Posted to dev@geode.apache.org by Bruce Schuchardt <bs...@pivotal.io> on 2015/10/01 02:00:01 UTC

Review Request 38912: GEODE-77 fixes for network failure handling & miscellaneous unit test failures

-----------------------------------------------------------
This is an automatically generated e-mail.

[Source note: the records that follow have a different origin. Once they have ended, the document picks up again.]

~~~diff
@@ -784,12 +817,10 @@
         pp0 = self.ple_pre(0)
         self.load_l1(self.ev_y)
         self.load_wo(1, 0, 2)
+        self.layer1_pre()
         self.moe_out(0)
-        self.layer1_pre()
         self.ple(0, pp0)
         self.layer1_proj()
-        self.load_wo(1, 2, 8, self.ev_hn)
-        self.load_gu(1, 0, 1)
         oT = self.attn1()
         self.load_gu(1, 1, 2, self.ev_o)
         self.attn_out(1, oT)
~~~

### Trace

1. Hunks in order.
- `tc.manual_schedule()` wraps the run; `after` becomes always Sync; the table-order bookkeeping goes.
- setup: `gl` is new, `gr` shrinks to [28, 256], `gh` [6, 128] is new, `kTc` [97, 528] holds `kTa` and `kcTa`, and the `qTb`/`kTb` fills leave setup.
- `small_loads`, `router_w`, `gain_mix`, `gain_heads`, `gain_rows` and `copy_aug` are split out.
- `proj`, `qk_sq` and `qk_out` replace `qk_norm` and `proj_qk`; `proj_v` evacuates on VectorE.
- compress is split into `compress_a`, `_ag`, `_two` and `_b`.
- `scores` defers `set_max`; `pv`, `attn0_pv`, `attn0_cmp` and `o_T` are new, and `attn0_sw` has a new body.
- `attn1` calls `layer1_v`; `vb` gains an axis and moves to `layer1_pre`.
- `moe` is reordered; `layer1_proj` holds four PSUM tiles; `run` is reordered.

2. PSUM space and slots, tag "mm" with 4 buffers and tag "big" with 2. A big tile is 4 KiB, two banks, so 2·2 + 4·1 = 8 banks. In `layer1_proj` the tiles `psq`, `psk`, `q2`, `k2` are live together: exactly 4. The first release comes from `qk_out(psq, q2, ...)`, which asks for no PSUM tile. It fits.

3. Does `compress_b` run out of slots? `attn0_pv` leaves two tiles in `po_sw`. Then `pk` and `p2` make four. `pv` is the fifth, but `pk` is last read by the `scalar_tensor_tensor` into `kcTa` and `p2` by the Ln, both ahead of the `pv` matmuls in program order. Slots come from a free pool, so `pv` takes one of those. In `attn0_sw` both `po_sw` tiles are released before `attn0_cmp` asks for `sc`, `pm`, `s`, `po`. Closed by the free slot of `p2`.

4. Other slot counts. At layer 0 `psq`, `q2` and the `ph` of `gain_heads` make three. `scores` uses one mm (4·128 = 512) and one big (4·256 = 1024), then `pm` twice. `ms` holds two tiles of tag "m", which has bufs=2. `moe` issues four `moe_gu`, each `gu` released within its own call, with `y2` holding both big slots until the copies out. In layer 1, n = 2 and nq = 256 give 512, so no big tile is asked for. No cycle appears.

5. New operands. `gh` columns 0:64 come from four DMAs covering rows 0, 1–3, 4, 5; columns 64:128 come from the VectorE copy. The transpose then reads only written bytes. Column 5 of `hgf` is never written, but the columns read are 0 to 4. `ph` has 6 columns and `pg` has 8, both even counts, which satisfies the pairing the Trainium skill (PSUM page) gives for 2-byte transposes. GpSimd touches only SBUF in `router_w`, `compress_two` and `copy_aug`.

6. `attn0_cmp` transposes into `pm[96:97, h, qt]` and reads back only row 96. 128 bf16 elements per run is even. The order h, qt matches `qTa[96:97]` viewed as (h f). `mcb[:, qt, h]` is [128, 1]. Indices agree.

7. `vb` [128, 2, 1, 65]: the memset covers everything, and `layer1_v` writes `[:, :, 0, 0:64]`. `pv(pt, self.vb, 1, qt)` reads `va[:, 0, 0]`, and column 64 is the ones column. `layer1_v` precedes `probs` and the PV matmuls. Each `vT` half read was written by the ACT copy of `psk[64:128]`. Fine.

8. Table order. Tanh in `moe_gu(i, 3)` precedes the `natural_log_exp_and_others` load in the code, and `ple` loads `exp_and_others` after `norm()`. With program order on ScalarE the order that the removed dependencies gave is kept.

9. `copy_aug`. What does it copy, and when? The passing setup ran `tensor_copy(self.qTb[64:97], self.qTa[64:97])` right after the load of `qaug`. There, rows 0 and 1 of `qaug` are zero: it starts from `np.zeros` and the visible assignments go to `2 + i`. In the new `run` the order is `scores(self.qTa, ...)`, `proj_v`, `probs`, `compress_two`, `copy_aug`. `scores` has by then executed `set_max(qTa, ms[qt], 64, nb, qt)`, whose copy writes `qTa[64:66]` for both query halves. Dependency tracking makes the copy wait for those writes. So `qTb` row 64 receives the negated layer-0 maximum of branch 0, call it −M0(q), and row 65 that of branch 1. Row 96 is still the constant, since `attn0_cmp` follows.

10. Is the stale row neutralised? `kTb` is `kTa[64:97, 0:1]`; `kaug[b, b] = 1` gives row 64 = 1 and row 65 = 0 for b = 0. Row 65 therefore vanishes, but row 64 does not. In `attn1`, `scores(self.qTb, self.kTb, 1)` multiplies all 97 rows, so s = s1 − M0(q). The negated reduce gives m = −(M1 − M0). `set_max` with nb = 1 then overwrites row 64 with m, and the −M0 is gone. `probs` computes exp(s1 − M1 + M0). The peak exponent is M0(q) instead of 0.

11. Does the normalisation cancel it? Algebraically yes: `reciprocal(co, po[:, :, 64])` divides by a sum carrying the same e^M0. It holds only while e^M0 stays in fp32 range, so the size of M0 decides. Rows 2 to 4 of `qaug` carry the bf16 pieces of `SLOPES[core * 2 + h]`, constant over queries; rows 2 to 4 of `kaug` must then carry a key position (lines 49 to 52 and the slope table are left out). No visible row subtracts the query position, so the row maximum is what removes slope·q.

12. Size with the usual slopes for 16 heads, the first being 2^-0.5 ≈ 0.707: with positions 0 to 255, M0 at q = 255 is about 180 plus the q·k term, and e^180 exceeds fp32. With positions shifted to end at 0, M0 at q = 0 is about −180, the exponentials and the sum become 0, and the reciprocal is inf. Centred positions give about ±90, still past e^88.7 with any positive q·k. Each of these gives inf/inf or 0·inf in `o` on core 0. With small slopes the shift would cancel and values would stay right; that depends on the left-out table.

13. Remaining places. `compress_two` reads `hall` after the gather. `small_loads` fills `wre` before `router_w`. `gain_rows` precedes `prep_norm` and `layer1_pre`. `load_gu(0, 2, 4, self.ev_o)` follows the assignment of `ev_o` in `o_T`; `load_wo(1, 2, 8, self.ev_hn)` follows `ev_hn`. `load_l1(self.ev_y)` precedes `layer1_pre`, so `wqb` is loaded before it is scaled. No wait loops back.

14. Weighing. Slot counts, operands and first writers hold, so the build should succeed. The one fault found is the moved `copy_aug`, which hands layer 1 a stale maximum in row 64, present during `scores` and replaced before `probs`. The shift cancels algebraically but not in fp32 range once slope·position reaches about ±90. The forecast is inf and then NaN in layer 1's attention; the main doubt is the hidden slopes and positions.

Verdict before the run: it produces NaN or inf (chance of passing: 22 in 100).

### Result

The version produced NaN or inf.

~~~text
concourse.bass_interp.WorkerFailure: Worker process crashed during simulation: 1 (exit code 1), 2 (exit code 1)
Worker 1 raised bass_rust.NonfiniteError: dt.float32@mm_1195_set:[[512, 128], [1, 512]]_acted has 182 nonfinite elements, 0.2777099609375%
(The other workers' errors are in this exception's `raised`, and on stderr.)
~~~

To reply, visit:
https://reviews.apache.org/r/38912/
-----------------------------------------------------------

Review request for geode, anilkumar gingade, Jason Huynh, Jianxia Chen, and Lynn Gallinat.


Repository: geode


Description
-------

Network failure handling was not properly shutting down TCPConduit, leaving threads hanging trying to send messages.  The shutdown code was calling Services.emergencyClose too soon, and the recursion back into GMSMembershipManager shutdown code caused some problems, too.

GMSHealthMonitor was continually switching between two members to watch even though it had already sent suspect messages about them and had received no response.  I added a collection of IDs that are in this state and modified setNextNeighbor to avoid reusing them.

GMSHealthMonitor was sending removeMember messages to the locators and a random member, but for some reason this wasn't resolving a network partition fast enough.  I've disabled that behavior for now, sending the messages to all members.  This needs to be revisited because sending the message to all members is not scalable.

GMSHealthMonitor had some issues with initiating removals when it was in the process of shutting down.  I added some isStopping checks to fix this.

MembershipJUnitTest and StatRecorderJUnitTest were failing in gradle runs but not under Eclipse because my Eclipse launch configuration wasn't set to enable assertions.  After fixing that I found a number of problems with these tests and fixed them.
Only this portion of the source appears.